A Comissão de Finanças e Tributação definiu seu novo presidente. A repórter Maria Neves acompanhou a eleição.

A Comissão de Finanças e Tributação elegeu o deputado Merlong Solano (PT-PI) para presidir os trabalhos ao longo deste ano. O novo presidente se comprometeu a conduzir a comissão com transparência e respeito ao regimento e aos acordos, de modo a evitar tensões desnecessárias que empobreçam o debate.

Merlong Solano adiantou que pretende colocar dois temas em discussão nos próximos dias (na próxima semana). Primeiramente, devido ao escândalo do Banco Master, disse ser necessário tratar das regras do fundo garantidor de crédito. Esse fundo é formado por depósitos dos bancos e serve para prevenir prejuízos de pequenos investidores no mercado financeiro.

Merlong Solano: “Um único caso consumiu quase metade do fundo garantido do nosso sistema financeiro, já falam em R$ 50 bilhões do fundo garantidor consumido em função desse escândalo grandioso do Banco Master. Imagina o que teria acontecido se tivesse passado uma emenda que foi apresentada no Senado para aumentar a garantia de R$ 250 mil para R$ 1 milhão. Teria estourado o sistema financeiro, porque o fundo garantidor tinha R$ 120 bilhões, se tivesse sido 4 vezes mais, teríamos chegada a uma conta de R$ 200 bilhões. A questão que nós temos que debater é o sistema de composição do fundo garantidor e de fiscalização do sistema financeiro precisa de ajustes?”

O outro tema que Merlong Solano pretende debater é a crise dos combustíveis. Segundo afirmou, é preciso saber como estão se comportando os órgãos de proteção dos consumidores e o que pode ser feito para o Brasil não ficar à mercê de problemas internacionais como a guerra no Oriente Médio. O deputado lembrou que o país não consome petróleo da região. Ainda assim, há aumento de preços de combustíveis em todo o país.

Da Rádio Câmara, de Brasília, Maria Neves.

Desenvolvimento regional

Waldenor Pereira (PT-BA), do PT da Bahia, anuncia a realização do seminário Emendas Participativas e Desenvolvimento Regional em Vitória da Conquista. Ele afirma que evento, marcado para o final de semana, busca definir as prioridades para a aplicação de recursos com a participação direta da população.

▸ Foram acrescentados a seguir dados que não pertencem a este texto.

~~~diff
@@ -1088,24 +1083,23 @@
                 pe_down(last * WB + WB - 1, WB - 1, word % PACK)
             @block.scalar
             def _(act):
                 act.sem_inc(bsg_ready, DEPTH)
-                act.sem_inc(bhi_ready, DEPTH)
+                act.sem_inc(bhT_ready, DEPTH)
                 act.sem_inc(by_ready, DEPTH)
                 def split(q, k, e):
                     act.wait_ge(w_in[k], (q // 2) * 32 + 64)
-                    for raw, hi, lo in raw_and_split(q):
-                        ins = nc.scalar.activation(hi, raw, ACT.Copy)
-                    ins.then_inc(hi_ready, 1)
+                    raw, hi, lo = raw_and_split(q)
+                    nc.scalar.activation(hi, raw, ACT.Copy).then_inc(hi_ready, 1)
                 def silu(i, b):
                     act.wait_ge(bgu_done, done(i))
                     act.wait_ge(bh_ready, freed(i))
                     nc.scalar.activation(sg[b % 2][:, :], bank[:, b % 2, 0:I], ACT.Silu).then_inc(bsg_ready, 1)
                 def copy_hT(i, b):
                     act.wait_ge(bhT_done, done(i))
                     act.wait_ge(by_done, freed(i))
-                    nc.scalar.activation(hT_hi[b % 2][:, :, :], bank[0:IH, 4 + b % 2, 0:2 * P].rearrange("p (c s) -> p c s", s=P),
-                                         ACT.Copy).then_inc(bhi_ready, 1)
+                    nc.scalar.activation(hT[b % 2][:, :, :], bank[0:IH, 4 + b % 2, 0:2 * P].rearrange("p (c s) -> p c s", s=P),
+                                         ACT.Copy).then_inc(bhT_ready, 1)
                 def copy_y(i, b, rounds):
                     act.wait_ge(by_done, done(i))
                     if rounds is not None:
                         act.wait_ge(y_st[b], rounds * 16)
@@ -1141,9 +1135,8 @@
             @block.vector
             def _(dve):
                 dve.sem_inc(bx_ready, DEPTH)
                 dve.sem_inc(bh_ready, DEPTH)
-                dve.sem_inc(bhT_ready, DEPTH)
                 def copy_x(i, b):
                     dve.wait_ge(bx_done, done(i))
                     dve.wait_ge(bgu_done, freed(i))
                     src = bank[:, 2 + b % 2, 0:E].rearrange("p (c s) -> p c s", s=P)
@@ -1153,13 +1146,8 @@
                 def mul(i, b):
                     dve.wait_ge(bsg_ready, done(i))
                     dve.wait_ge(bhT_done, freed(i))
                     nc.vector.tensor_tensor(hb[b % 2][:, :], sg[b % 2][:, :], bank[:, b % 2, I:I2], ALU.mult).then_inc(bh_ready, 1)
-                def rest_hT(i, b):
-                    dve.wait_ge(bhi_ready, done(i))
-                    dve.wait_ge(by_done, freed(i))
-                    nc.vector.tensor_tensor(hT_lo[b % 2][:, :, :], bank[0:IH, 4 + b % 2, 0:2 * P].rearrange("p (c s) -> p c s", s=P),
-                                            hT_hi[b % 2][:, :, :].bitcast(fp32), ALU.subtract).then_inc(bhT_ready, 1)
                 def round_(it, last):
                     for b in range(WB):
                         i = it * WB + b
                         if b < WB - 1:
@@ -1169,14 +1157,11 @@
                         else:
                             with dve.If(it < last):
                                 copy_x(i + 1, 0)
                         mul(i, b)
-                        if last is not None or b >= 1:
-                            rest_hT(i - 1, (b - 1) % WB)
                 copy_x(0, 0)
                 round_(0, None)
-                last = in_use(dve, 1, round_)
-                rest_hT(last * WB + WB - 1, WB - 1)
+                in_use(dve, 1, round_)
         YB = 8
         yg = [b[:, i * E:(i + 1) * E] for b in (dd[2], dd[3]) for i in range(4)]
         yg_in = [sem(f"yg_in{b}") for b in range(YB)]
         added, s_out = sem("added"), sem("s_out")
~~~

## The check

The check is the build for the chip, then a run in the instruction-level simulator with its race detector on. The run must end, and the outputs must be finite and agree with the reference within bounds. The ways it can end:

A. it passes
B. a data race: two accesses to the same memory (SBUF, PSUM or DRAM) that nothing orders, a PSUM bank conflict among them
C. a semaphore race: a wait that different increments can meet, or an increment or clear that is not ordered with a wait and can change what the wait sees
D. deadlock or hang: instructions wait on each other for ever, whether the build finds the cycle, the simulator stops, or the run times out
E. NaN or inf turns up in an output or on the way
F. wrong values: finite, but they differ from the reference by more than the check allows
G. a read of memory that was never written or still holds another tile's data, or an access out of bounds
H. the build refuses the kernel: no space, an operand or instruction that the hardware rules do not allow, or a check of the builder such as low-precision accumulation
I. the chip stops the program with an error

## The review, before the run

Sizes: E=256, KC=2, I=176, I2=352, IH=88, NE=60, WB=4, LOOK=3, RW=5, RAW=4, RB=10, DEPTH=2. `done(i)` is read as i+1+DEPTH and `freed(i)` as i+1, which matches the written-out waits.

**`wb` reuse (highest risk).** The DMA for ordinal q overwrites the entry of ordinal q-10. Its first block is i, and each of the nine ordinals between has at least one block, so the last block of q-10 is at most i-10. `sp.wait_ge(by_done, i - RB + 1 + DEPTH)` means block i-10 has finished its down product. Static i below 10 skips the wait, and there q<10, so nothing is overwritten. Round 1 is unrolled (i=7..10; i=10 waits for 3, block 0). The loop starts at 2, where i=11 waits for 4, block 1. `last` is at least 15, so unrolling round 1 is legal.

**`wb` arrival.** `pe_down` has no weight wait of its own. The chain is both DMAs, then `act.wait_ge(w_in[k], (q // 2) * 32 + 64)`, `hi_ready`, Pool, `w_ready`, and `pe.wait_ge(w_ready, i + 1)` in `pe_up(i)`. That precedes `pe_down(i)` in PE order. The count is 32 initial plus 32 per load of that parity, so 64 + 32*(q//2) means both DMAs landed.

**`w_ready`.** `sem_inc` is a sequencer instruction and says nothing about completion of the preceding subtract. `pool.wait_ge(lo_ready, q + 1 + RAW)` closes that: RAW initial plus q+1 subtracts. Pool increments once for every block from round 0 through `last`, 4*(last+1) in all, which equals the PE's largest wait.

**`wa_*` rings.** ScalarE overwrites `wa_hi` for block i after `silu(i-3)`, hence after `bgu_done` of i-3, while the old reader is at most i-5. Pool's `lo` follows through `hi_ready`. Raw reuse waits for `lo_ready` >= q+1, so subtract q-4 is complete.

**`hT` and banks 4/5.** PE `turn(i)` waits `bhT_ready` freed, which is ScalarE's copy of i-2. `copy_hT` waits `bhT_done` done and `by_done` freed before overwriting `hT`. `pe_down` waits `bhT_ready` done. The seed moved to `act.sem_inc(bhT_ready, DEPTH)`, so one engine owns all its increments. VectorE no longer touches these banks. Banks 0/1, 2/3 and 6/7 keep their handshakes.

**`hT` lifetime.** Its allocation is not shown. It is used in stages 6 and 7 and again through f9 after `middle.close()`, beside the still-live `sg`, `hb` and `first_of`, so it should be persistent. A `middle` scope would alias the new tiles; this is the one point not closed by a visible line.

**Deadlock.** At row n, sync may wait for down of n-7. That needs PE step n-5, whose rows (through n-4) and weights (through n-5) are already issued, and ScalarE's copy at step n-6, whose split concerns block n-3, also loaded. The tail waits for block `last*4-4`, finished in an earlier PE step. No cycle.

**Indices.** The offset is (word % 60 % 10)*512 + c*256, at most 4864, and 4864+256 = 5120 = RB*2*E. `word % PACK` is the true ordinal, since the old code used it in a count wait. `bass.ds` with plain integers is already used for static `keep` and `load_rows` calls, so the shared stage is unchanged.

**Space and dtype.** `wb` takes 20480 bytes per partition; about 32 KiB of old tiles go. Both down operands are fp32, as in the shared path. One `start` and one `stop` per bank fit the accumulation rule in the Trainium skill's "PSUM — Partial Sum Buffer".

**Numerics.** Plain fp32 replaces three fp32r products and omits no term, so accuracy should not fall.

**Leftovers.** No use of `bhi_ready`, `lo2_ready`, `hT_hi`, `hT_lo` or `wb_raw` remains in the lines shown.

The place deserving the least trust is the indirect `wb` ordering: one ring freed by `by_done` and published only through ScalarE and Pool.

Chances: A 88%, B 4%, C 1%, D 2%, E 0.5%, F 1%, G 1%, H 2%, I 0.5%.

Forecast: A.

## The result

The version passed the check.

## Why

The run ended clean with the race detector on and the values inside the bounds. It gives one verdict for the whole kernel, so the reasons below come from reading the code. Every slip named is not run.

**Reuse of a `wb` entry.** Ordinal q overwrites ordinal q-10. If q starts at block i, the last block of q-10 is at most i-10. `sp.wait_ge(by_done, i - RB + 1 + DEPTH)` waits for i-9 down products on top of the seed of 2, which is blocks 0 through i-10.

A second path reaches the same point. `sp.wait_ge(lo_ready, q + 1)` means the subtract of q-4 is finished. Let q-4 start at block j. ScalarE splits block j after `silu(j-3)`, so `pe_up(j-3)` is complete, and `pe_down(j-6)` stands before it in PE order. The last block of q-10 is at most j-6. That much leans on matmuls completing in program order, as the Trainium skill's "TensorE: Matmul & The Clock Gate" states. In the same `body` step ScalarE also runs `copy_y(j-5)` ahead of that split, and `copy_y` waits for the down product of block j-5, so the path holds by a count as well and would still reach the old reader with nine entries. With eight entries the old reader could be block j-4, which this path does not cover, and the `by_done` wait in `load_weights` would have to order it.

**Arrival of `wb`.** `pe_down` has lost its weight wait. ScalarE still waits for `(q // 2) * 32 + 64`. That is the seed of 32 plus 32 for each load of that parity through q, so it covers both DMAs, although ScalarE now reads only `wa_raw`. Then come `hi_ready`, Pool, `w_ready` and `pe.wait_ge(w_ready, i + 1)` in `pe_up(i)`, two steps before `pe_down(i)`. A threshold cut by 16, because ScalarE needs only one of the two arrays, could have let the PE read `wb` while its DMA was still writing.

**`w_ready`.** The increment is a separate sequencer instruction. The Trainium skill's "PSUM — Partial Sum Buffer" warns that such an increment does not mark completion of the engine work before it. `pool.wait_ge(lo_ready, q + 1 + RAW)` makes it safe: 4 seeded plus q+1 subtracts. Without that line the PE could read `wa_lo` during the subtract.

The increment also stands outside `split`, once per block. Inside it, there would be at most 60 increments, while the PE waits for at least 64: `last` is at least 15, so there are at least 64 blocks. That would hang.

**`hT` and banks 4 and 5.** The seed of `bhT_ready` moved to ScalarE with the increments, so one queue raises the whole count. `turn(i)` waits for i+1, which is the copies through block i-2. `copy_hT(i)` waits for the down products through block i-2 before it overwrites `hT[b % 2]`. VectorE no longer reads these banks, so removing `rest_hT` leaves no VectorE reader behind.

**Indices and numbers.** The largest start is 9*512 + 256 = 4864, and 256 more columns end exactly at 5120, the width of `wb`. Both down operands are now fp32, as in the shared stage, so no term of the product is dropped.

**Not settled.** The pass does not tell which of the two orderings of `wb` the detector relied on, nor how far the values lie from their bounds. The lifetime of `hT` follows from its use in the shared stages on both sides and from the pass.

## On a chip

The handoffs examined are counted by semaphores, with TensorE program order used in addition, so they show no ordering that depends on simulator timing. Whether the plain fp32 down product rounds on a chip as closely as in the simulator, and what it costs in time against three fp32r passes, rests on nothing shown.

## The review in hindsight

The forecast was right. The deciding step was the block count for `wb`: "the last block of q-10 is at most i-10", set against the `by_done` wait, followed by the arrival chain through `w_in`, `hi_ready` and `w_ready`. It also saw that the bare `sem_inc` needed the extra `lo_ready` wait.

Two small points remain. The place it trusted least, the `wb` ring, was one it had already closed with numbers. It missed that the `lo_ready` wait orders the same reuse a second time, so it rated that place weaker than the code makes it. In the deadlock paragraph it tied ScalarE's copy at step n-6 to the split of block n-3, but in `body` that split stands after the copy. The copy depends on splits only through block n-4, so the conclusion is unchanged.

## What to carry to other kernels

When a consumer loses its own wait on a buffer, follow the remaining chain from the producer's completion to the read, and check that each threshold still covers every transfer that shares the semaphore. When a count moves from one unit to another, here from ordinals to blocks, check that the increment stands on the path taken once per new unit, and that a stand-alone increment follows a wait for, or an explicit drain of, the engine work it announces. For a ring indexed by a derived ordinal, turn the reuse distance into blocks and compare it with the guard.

De acordo com Waldenor Pereira, o seminário reunirá lideranças de 60 municípios para debater investimentos em áreas como agricultura familiar, saúde e educação. Ele acrescenta que a reunião contará com a presença de secretários estaduais e ministros de Estado.

Justiça

Heloísa Helena (Rede-RJ), do Rede do Rio de Janeiro, pede apoio para seu requerimento, criado em conjunto com a deputada Fernanda Melchionna (Psol-RS), de criação de uma CPMI do Banco Master. Segundo ela, a instauração do colegiado é necessária para fiscalizar e proteger o interesse público.

Heloísa Helena conclama a pressão popular para romper o que ela chama de muralha de proteção a parlamentares. A deputada defende investigação ampla e punição de envolvidos, sem distinção política, para evitar que prejuízos financeiros recaiam sobre a população mais pobre.

Erika Kokay (PT-DF), do PT, acusa o governo do Distrito Federal de manter relação irregular com o Banco Master. A deputada afirma que a instituição interferiu diretamente na gestão do BRB, com indicações para o conselho fiscal e decisões que levaram a prejuízos bilionários.

Erika Kokay também questiona a aplicação de recursos públicos pelo governo do Distrito Federal para cobrir rombos do BRB. Ela afirma que os desvios prejudicaram investimentos em serviços essenciais e em infraestrutura, como obras de manutenção de rodovias.